Task description:
Would you please copy every line below that includes the string "execution"?

Records drawn from a dataset:

============================================================

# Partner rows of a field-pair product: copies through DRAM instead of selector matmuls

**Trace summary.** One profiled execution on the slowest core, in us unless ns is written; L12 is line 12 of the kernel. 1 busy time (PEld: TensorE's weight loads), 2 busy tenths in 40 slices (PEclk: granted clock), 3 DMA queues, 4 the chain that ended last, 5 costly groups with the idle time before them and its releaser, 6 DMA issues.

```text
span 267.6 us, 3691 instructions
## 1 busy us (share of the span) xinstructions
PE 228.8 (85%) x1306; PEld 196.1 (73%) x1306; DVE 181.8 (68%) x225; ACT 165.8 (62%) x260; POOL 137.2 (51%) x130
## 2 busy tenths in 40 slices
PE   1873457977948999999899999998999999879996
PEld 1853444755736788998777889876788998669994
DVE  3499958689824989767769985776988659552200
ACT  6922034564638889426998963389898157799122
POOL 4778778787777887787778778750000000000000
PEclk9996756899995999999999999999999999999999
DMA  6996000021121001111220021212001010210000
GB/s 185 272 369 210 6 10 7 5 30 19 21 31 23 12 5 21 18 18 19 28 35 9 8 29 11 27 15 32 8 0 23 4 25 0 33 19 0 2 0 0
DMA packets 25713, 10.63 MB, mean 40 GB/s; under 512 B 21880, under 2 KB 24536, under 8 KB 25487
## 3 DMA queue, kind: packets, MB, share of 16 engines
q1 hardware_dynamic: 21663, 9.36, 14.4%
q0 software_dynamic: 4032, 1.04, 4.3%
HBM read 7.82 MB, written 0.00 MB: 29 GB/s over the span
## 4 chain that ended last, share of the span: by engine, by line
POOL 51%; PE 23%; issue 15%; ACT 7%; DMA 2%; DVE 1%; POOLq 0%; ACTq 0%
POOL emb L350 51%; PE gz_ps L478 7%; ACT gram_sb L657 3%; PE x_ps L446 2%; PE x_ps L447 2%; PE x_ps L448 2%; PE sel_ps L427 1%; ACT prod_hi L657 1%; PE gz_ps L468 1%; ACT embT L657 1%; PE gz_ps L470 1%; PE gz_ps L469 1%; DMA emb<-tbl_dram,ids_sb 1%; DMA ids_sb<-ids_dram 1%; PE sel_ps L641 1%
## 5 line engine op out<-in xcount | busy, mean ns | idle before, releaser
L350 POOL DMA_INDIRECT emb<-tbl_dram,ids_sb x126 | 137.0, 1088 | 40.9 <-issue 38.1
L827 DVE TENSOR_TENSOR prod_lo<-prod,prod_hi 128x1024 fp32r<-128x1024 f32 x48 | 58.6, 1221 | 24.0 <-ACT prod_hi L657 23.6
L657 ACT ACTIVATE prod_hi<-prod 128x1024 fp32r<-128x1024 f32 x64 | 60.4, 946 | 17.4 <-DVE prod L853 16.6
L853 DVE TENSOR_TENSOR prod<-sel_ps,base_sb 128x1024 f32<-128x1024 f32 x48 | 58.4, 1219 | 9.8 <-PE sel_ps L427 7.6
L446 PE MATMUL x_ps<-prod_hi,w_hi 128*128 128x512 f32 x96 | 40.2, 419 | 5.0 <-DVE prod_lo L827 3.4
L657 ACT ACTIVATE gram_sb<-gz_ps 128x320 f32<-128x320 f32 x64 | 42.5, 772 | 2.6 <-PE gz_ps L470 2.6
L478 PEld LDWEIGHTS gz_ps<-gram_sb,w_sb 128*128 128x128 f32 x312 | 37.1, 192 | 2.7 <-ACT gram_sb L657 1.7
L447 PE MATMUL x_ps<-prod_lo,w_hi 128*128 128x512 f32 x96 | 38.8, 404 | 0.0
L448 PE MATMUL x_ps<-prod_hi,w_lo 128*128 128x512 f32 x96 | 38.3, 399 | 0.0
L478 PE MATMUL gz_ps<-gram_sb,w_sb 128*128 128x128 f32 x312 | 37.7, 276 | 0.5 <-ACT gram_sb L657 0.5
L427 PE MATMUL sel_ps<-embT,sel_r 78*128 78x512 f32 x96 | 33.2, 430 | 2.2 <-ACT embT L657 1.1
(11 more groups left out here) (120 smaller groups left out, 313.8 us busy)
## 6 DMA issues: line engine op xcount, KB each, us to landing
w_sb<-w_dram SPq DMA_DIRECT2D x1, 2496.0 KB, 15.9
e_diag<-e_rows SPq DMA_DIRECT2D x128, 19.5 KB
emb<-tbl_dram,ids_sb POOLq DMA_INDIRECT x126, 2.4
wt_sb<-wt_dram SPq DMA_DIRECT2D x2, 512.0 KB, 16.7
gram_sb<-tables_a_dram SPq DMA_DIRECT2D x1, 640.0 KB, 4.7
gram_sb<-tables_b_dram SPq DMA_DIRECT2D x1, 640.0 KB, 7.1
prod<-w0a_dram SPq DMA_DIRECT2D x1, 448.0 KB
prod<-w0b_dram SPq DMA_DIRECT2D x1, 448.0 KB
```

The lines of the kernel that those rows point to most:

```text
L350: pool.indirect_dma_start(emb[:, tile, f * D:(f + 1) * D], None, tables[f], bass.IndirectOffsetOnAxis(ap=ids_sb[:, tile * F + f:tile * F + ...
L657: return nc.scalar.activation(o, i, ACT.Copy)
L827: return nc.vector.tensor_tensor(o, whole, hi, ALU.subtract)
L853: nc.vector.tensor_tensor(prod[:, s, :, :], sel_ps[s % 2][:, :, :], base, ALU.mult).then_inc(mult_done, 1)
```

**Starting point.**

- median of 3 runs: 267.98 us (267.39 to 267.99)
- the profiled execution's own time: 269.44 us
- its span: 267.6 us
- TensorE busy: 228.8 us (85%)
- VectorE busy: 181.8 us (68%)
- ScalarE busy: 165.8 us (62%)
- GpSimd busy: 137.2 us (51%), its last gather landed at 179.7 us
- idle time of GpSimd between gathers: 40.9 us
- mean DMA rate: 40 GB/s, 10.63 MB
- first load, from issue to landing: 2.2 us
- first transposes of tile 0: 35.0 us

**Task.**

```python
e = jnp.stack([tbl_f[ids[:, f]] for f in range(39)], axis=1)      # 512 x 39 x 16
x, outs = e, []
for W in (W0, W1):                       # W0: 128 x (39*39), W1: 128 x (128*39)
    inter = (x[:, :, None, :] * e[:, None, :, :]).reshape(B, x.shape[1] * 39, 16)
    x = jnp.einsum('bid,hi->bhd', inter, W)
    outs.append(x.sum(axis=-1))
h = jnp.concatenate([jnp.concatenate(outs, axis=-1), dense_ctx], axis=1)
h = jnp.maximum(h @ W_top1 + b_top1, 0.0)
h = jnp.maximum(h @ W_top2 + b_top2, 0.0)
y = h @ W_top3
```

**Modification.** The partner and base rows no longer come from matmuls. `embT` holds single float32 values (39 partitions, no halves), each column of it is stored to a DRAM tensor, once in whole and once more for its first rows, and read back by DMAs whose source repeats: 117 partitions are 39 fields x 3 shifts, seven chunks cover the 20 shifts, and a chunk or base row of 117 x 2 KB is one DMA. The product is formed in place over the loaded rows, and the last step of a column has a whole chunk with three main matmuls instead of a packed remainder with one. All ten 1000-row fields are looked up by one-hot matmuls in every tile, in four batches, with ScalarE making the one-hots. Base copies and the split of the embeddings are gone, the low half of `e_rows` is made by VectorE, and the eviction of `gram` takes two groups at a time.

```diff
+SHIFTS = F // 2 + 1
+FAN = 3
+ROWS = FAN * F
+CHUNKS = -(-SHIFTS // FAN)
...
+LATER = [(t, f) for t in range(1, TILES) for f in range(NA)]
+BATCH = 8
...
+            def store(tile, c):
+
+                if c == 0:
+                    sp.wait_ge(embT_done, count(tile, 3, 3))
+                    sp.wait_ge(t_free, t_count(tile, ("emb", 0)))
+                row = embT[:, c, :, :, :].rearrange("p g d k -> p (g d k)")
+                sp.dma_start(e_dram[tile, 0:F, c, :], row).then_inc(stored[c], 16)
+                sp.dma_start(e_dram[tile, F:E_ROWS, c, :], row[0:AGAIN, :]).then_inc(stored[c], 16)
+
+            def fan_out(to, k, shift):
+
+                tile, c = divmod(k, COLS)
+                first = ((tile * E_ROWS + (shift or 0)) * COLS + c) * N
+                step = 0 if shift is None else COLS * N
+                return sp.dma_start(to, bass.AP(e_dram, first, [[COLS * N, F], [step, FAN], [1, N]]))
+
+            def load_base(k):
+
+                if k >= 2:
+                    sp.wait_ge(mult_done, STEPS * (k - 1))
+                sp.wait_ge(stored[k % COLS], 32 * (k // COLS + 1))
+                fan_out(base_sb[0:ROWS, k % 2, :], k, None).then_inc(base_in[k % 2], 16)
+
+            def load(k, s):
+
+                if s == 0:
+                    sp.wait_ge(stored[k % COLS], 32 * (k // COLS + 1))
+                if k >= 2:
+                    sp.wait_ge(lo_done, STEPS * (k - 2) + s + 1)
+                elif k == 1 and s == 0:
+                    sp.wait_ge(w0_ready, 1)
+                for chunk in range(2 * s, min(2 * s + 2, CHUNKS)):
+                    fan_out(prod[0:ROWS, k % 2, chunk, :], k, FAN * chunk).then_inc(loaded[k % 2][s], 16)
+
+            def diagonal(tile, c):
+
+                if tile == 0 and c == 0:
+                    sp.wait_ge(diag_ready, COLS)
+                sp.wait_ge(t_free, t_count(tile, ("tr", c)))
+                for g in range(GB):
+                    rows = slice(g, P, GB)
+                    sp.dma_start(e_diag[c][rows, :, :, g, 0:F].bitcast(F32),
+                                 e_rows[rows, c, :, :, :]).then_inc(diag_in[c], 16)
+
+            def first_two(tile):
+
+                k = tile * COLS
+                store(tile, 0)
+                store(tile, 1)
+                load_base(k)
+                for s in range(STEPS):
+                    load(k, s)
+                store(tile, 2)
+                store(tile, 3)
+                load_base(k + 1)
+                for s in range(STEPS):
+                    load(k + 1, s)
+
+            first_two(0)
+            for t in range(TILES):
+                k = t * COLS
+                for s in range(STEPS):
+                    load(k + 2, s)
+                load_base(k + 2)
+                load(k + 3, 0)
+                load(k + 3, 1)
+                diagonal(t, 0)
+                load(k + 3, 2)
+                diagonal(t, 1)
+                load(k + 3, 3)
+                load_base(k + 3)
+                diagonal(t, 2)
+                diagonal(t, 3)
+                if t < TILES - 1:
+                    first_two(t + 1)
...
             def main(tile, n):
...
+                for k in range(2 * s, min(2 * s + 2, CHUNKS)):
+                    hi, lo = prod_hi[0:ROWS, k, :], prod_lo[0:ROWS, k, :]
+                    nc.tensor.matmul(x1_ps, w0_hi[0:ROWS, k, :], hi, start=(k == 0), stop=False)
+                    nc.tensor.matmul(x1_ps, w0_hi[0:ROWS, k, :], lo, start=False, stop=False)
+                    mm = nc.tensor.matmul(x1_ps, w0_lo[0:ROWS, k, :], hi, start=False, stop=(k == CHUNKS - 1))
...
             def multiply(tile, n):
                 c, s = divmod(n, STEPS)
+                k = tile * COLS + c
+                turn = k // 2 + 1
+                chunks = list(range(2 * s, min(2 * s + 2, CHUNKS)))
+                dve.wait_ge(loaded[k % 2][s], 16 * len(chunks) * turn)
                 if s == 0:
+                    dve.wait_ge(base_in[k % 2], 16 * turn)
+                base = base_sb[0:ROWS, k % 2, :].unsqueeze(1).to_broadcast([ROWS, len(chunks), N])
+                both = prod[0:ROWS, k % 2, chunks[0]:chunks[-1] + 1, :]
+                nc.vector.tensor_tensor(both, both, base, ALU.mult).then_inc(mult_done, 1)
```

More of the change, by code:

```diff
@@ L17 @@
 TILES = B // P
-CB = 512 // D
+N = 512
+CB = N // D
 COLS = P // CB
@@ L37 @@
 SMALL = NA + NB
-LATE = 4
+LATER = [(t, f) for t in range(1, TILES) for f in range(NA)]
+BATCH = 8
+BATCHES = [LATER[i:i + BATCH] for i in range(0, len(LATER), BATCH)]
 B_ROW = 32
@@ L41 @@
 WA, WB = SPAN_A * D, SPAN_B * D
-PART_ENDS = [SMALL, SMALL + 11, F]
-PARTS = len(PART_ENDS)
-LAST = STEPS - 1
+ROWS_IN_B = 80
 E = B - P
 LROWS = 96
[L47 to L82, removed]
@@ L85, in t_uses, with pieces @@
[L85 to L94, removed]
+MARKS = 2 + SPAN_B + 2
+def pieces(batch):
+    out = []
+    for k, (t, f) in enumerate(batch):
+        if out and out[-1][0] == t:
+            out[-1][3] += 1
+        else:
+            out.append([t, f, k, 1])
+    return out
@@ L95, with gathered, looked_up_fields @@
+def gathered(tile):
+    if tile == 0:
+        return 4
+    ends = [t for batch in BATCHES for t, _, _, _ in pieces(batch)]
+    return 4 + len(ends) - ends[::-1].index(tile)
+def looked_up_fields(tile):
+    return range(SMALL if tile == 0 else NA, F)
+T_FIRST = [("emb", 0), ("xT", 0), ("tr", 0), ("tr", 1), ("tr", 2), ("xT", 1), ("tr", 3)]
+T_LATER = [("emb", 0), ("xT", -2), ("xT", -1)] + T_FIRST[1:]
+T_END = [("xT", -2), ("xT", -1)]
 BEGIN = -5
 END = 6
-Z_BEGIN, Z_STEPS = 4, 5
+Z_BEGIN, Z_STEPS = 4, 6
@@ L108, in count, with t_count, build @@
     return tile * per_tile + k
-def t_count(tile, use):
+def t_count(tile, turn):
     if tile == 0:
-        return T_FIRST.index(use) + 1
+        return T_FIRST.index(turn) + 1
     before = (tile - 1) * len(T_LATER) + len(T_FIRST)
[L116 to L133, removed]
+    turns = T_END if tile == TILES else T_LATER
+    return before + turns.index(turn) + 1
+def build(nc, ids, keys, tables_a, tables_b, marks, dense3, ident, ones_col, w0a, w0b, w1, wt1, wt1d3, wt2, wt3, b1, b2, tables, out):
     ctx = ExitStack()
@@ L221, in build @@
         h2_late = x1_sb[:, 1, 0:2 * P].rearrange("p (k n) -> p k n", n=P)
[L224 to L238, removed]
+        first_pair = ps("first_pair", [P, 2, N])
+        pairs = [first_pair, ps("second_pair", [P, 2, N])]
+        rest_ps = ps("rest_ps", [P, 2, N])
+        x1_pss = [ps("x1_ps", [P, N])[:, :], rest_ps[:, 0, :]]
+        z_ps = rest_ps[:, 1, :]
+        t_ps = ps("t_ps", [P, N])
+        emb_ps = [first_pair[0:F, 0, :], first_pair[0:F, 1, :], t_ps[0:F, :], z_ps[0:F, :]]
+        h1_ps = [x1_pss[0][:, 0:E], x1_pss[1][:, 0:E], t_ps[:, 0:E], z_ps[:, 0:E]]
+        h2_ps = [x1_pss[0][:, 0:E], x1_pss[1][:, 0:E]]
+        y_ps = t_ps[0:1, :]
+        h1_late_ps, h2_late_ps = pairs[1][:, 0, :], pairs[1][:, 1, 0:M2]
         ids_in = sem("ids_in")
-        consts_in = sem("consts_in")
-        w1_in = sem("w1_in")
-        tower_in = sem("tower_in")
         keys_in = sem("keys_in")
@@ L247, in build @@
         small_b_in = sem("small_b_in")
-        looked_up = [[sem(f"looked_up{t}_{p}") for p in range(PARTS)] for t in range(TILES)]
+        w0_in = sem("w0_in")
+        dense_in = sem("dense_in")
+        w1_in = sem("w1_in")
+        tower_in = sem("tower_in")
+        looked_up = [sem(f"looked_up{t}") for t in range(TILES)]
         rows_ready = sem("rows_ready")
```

============================================================

Written response:
**Trace summary.** One profiled execution on the slowest core, in us unless ns is written; L12 is line 12 of the kernel. 1 busy time (PEld: TensorE's weight loads), 2 busy tenths in 40 slices (PEclk: granted clock), 3 DMA queues, 4 the chain that ended last, 5 costly groups with the idle time before them and its releaser, 6 DMA issues.
- the profiled execution's own time: 269.44 us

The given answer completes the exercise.